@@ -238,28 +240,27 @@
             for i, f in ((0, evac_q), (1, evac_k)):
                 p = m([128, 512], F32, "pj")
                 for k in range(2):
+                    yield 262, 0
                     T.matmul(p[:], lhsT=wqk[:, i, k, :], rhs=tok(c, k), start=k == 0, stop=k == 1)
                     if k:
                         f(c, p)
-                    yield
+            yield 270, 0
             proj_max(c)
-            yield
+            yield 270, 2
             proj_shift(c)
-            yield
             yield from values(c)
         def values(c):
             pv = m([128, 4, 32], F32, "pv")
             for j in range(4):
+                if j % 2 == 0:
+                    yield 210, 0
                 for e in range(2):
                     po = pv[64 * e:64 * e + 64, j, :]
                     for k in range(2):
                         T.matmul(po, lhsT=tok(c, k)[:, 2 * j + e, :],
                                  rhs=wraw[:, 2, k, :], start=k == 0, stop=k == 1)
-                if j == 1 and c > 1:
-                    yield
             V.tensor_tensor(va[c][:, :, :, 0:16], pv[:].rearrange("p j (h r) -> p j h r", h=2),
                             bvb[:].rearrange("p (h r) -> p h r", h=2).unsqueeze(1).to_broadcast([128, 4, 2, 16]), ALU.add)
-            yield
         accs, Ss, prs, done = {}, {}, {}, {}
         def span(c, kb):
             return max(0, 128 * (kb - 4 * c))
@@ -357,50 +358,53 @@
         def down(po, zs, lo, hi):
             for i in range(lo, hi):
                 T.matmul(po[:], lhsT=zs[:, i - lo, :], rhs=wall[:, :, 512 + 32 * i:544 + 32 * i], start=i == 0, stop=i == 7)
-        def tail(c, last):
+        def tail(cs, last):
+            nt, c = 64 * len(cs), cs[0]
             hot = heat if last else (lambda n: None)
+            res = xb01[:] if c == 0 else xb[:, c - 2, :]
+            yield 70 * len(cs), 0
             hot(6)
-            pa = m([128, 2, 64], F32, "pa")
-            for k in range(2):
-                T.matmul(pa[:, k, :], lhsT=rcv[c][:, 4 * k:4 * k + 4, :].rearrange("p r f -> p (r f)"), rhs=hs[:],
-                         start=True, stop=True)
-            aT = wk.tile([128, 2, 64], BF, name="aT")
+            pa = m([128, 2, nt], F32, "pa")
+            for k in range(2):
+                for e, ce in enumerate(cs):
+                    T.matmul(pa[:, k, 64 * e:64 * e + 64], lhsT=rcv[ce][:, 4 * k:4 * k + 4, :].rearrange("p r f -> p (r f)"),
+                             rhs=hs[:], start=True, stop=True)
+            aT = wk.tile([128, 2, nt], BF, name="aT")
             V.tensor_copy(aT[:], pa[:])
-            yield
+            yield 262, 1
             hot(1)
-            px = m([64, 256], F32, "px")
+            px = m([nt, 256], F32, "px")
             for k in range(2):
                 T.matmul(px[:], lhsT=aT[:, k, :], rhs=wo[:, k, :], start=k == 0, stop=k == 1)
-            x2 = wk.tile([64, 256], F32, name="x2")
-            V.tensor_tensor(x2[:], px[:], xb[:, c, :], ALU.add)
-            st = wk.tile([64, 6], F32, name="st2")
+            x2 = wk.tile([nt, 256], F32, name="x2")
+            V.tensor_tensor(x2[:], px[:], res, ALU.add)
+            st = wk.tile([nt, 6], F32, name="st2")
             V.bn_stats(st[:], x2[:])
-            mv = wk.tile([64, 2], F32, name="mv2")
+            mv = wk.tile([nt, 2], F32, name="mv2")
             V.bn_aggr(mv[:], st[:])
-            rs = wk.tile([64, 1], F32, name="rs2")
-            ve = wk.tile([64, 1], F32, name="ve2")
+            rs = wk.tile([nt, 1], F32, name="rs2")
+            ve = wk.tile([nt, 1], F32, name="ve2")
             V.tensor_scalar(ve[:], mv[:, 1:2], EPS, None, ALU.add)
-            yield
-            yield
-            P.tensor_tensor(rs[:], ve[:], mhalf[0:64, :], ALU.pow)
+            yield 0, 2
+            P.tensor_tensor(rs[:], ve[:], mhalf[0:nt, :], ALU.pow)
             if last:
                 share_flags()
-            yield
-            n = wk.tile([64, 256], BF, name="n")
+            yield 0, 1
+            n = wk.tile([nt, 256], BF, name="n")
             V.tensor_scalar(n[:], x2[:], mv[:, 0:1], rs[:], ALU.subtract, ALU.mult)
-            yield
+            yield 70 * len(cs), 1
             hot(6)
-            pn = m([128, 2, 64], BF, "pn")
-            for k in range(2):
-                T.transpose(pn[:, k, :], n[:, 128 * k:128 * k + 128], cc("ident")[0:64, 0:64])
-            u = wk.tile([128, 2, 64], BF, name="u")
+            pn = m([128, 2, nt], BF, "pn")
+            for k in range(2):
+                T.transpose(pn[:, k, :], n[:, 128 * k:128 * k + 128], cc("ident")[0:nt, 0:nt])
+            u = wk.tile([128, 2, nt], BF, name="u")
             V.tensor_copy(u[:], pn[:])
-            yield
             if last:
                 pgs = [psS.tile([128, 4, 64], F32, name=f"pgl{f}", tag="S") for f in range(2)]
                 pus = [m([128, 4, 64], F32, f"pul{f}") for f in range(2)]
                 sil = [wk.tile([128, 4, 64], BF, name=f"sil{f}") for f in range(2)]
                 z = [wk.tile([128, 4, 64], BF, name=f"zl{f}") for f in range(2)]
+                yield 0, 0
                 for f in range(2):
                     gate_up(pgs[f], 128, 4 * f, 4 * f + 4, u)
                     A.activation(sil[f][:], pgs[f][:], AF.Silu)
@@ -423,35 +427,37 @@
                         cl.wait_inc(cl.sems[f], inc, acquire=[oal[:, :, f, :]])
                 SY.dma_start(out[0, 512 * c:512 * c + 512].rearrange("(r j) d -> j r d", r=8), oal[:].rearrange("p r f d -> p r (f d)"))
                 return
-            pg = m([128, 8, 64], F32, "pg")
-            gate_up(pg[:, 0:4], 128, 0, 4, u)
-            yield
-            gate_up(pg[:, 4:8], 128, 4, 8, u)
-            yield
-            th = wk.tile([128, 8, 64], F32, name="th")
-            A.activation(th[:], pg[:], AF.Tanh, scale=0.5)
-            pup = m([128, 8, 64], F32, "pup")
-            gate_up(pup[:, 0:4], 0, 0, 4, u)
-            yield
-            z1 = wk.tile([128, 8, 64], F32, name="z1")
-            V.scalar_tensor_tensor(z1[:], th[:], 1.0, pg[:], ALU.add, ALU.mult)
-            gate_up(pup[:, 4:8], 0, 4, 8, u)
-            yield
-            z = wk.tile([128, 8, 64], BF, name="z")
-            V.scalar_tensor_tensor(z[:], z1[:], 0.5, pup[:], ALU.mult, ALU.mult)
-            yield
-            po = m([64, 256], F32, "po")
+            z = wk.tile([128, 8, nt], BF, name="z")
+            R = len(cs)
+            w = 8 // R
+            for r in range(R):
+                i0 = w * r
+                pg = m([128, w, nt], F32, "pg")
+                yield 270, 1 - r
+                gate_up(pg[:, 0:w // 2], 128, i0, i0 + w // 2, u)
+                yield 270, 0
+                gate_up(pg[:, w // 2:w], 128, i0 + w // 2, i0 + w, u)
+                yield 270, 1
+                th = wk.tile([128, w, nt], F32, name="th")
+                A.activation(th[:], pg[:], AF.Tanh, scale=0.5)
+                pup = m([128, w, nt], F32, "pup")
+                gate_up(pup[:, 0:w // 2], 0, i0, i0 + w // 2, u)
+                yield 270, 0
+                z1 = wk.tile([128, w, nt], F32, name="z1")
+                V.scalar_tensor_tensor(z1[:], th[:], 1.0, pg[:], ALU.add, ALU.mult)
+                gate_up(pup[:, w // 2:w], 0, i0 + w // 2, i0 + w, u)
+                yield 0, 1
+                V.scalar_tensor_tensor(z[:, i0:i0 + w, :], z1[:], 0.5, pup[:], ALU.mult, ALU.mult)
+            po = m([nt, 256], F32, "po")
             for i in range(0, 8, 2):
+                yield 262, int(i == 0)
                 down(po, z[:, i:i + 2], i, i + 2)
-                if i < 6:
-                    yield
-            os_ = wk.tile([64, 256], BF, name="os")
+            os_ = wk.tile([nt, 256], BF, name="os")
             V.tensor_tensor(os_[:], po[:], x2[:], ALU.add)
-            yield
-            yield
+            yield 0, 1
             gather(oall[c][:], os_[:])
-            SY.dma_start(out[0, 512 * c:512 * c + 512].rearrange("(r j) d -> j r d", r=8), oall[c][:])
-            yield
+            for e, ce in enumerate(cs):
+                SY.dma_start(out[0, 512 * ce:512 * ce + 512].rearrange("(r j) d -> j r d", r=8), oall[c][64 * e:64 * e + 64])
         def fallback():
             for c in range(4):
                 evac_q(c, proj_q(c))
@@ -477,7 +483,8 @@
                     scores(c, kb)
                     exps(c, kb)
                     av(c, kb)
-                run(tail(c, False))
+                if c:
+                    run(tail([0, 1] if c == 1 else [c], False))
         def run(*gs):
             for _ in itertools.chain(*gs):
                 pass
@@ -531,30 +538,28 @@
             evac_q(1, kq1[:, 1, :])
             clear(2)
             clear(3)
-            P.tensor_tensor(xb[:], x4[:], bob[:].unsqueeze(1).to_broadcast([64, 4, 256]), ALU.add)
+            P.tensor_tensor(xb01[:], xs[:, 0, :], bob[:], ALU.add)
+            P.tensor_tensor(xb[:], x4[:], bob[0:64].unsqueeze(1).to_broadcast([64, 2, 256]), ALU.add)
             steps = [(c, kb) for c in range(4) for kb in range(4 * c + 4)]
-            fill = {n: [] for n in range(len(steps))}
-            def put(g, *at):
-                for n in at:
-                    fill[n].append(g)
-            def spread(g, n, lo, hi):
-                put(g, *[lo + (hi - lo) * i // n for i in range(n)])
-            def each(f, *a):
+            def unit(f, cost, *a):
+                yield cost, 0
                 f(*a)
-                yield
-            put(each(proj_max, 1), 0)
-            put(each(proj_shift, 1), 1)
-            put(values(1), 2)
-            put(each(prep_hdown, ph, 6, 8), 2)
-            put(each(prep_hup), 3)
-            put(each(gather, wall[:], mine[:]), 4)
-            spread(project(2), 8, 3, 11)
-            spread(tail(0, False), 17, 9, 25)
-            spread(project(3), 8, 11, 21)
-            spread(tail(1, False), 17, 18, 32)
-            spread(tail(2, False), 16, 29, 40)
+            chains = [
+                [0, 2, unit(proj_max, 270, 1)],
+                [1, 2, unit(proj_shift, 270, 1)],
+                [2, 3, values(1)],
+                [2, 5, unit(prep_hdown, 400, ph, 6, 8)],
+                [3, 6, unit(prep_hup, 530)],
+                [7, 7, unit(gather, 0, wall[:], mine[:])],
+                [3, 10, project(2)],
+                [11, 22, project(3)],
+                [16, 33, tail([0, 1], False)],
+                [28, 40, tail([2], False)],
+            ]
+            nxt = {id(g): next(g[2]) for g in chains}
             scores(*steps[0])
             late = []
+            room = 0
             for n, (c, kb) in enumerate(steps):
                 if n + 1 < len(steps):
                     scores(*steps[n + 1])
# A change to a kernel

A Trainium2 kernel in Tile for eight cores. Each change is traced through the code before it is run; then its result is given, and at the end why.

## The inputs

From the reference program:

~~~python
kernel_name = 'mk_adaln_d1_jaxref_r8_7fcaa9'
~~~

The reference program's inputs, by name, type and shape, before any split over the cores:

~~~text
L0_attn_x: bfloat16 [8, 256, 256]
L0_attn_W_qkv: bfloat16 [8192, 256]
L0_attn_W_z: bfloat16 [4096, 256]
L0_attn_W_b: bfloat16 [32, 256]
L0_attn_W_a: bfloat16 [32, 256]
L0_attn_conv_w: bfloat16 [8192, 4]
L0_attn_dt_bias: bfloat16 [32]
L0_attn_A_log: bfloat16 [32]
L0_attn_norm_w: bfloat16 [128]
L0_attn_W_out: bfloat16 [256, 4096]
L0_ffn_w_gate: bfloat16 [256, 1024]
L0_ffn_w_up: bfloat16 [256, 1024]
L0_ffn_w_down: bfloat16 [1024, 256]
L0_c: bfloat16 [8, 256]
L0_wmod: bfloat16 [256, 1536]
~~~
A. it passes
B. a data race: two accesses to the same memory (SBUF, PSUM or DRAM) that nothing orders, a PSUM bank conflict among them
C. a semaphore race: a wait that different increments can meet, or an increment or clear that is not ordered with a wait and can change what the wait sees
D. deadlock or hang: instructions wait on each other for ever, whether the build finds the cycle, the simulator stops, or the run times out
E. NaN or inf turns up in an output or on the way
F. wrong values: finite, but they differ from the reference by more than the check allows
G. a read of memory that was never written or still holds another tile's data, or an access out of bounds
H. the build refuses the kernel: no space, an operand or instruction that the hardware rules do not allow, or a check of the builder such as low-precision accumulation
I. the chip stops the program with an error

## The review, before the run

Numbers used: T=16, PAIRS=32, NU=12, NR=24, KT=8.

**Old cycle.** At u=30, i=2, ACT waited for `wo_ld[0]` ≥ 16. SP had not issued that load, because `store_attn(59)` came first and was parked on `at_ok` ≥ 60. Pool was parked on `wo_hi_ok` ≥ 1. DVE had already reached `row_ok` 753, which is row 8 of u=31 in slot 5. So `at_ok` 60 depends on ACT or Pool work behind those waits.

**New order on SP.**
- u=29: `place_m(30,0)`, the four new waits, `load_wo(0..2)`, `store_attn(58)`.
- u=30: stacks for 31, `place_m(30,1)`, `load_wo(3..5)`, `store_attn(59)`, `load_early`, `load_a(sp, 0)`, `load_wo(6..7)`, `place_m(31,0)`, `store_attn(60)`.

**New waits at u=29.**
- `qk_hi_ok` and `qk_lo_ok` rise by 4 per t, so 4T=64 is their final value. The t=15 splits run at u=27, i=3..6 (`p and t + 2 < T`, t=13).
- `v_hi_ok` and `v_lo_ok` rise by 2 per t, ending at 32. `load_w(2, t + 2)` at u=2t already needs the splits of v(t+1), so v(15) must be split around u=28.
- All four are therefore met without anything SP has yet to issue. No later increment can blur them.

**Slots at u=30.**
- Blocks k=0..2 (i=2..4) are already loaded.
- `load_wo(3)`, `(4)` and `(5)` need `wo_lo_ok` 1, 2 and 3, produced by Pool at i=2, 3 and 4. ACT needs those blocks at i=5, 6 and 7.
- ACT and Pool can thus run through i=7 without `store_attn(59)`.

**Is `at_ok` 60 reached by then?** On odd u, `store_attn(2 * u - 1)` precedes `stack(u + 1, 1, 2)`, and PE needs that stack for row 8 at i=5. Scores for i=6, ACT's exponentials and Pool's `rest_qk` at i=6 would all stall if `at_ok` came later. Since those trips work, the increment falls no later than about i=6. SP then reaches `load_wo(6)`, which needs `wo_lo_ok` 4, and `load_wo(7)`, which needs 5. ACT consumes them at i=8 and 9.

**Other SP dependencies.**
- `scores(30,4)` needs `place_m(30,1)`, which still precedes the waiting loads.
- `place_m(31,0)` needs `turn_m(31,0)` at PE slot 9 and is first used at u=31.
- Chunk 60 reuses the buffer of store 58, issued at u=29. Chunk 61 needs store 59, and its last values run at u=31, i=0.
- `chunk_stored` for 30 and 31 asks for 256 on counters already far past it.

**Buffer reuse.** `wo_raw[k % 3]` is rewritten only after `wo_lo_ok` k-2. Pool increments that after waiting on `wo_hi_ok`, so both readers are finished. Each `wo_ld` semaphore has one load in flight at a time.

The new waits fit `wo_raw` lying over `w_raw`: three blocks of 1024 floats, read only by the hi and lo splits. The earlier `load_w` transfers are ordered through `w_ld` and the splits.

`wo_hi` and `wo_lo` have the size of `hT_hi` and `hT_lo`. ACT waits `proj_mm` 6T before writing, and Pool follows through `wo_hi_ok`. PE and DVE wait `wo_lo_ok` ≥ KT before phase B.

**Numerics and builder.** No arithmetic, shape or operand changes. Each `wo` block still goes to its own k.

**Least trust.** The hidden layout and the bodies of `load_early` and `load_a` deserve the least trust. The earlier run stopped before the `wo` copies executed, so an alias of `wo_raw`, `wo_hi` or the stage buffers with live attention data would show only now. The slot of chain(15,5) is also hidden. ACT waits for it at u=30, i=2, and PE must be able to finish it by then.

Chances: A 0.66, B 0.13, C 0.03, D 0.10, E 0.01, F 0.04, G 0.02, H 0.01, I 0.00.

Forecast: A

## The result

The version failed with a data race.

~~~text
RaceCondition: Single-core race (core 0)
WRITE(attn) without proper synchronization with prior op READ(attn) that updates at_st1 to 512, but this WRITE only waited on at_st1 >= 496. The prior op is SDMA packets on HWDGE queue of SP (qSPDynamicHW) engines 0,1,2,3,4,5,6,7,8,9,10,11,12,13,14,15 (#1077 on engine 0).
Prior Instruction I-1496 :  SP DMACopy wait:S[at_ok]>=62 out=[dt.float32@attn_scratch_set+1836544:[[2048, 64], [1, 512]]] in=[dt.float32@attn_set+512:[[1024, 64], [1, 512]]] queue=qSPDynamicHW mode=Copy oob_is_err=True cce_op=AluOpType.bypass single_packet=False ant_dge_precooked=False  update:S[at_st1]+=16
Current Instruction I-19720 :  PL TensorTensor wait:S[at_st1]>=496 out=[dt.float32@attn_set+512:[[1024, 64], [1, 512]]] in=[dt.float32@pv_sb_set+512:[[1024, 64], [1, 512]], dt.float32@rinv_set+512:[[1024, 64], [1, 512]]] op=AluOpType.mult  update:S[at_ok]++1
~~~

--- --- ---

__PROBLEM REQUIREMENTS__
State the number of lines in these entries where the word "result" occurs, without any other words.

__RESPONSE TO THE EXERCISE__
2